**Stored items**:
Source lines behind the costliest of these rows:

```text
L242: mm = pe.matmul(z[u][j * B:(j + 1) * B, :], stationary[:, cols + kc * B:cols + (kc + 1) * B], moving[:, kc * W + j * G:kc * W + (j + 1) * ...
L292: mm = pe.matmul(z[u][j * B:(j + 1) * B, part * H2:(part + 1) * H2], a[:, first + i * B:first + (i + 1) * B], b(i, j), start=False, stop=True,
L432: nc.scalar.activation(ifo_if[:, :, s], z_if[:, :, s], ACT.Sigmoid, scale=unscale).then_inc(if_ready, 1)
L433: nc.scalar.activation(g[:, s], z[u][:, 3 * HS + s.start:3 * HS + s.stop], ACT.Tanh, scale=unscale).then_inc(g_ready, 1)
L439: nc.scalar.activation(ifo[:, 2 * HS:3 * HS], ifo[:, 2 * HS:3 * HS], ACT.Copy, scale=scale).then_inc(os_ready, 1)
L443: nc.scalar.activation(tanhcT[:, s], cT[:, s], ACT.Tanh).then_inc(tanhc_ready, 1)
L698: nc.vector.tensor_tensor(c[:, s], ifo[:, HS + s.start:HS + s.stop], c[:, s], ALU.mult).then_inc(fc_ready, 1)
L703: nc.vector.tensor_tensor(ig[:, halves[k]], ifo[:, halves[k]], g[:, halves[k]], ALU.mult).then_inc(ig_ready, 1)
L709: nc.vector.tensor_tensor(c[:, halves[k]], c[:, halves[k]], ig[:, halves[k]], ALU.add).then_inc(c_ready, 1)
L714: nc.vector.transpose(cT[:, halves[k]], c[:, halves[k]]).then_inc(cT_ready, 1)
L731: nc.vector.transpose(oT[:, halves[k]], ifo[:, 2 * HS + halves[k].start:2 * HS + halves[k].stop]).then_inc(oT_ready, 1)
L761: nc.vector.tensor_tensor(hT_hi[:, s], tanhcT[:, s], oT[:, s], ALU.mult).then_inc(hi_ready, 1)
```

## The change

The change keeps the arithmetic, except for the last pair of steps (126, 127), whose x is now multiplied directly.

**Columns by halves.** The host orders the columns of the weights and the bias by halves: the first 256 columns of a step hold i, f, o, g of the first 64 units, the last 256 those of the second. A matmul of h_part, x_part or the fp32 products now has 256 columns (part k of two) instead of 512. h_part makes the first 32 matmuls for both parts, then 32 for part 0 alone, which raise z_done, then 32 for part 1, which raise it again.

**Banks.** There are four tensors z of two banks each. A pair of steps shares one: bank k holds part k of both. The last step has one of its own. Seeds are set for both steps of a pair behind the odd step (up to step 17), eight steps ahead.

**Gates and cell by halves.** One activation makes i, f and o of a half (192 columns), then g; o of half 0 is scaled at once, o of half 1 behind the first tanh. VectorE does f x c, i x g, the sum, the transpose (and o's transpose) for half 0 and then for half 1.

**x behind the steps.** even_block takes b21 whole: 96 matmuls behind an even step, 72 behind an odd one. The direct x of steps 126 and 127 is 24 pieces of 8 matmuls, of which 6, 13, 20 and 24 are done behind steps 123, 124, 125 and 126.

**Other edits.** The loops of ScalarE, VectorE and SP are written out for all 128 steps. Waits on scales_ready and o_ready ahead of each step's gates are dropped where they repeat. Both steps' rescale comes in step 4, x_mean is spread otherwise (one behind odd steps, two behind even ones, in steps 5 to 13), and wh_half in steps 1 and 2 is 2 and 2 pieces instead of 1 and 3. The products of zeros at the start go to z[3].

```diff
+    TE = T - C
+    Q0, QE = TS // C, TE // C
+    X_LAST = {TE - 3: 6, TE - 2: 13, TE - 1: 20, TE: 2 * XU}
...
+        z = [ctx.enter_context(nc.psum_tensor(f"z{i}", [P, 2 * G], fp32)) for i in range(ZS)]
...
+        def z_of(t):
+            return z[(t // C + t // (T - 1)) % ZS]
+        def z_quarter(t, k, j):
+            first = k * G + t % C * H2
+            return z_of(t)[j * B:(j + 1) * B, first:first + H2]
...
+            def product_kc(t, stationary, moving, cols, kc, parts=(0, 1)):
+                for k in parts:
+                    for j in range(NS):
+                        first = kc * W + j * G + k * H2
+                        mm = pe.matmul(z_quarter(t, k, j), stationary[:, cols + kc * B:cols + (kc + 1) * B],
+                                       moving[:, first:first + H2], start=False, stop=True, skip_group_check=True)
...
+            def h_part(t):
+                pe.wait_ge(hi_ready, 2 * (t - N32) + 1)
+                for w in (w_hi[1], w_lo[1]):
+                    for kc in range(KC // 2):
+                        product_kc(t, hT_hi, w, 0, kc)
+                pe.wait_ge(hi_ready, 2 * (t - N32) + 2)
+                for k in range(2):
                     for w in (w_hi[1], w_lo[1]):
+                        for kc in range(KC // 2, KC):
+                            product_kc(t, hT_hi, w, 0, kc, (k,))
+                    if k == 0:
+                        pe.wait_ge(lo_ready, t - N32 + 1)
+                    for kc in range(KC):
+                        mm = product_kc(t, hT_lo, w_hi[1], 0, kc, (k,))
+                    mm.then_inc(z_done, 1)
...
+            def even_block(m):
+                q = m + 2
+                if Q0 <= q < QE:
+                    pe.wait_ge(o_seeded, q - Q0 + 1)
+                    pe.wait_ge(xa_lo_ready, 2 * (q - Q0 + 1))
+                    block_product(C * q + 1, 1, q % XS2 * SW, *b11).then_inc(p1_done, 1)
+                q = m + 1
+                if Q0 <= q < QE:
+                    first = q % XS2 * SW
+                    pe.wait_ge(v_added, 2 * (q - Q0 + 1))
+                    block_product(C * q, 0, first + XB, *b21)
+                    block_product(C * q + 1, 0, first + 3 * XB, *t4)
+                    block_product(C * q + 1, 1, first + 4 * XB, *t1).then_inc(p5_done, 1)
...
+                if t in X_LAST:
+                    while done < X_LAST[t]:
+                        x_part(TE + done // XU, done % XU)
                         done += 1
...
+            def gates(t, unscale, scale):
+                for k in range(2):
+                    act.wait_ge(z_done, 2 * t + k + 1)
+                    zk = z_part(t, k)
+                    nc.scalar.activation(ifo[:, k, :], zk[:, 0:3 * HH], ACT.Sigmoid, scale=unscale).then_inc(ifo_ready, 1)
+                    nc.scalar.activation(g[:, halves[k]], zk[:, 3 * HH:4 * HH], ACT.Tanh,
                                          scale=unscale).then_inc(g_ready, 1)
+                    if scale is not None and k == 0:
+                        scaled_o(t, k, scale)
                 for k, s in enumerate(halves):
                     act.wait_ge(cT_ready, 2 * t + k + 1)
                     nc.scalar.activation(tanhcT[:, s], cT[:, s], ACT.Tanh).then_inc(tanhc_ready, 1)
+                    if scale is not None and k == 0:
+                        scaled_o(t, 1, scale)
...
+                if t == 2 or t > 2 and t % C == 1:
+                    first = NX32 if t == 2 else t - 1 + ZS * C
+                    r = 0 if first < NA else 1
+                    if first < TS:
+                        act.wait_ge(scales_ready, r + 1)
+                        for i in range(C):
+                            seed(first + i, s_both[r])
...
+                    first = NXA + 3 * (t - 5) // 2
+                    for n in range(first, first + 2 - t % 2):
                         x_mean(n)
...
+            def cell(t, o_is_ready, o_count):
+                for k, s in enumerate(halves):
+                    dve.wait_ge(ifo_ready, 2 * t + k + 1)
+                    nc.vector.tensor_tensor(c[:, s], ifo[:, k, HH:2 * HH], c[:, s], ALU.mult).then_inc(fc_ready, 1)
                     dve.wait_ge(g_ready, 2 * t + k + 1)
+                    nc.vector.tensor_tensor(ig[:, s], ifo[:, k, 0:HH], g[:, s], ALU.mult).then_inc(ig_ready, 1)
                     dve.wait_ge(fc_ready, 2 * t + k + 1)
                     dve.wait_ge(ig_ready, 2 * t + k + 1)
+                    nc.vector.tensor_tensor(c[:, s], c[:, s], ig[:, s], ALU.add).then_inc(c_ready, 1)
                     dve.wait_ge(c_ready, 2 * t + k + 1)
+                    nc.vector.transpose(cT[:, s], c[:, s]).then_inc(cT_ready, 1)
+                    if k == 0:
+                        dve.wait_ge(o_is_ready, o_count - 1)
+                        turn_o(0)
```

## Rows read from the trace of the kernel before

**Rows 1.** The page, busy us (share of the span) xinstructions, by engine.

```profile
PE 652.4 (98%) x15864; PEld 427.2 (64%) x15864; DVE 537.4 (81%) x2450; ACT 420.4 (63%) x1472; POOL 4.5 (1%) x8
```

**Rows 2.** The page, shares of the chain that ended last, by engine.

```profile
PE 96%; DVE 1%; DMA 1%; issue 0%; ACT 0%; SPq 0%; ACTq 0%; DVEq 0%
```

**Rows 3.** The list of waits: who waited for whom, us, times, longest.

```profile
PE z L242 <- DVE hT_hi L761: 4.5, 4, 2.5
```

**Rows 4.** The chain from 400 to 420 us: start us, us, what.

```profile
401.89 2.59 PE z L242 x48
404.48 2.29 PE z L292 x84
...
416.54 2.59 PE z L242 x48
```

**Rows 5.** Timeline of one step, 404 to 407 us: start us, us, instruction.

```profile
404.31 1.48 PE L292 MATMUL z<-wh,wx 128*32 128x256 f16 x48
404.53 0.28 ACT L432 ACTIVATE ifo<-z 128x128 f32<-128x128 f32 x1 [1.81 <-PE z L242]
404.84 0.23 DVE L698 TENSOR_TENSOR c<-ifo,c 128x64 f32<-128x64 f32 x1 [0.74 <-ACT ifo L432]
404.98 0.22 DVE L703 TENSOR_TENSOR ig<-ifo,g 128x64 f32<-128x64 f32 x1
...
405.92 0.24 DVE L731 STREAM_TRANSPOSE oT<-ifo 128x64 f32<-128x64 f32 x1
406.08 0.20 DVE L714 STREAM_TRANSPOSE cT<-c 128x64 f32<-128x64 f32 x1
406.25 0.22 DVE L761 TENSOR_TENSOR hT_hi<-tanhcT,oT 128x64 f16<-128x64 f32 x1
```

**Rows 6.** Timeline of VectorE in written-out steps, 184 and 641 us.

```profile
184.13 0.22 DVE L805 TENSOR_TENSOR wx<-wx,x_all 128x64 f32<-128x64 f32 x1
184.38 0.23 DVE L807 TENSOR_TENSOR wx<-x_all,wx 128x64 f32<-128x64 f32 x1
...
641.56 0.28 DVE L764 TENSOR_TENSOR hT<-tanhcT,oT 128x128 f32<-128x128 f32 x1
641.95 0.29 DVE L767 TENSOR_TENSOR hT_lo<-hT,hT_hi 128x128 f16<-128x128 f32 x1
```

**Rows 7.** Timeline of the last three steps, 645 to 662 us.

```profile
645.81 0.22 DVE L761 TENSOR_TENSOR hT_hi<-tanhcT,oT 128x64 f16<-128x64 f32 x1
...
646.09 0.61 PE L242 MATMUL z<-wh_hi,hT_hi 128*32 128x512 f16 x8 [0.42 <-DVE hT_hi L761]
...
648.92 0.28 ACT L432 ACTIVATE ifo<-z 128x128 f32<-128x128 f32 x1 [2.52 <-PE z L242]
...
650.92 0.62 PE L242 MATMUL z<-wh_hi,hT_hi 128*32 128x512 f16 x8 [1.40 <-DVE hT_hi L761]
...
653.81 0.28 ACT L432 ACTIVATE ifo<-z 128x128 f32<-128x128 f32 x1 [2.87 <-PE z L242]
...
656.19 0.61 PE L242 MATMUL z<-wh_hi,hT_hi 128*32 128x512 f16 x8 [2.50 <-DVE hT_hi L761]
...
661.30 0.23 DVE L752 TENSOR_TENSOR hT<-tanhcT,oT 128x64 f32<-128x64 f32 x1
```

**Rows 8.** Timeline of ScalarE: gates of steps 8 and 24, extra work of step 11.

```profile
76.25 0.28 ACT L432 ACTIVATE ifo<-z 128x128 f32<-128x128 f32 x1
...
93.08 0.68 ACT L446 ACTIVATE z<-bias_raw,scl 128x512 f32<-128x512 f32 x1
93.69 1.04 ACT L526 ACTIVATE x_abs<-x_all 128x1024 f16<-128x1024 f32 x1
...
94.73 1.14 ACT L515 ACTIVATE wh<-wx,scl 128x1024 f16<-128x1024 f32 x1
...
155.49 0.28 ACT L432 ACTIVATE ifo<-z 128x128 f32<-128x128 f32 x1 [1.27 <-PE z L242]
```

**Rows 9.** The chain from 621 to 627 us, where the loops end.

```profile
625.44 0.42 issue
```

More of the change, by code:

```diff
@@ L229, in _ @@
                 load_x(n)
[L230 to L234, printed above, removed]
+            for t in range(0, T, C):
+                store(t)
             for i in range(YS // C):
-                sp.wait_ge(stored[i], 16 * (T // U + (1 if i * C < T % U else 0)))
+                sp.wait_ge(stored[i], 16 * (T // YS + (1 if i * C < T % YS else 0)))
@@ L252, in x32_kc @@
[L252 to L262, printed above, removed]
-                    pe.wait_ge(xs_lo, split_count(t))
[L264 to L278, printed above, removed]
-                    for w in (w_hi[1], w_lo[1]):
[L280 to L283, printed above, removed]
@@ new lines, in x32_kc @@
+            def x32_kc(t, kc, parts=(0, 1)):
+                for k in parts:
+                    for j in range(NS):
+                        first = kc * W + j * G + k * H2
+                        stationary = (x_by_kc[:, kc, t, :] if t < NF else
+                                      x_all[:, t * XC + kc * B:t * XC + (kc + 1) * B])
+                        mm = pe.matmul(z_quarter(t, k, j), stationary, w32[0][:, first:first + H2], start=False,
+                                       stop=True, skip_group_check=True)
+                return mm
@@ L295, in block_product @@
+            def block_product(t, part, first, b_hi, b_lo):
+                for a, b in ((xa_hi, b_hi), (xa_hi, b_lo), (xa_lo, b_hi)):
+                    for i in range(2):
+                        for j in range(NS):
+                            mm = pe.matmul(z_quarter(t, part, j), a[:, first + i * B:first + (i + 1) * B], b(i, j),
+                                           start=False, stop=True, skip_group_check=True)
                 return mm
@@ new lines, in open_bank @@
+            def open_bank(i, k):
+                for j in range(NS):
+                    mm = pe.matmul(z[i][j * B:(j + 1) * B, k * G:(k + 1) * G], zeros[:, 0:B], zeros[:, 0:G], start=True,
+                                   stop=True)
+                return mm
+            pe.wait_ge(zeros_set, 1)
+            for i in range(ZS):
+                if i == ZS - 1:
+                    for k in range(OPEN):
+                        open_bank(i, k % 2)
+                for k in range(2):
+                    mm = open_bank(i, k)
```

**What to do**:
Filter the entries down to the lines with the word "pair" in them, and copy those lines.

**Answer to this exercise**:
The change keeps the arithmetic, except for the last pair of steps (126, 127), whose x is now multiplied directly.
**Banks.** There are four tensors z of two banks each. A pair of steps shares one: bank k holds part k of both. The last step has one of its own. Seeds are set for both steps of a pair behind the odd step (up to step 17), eight steps ahead.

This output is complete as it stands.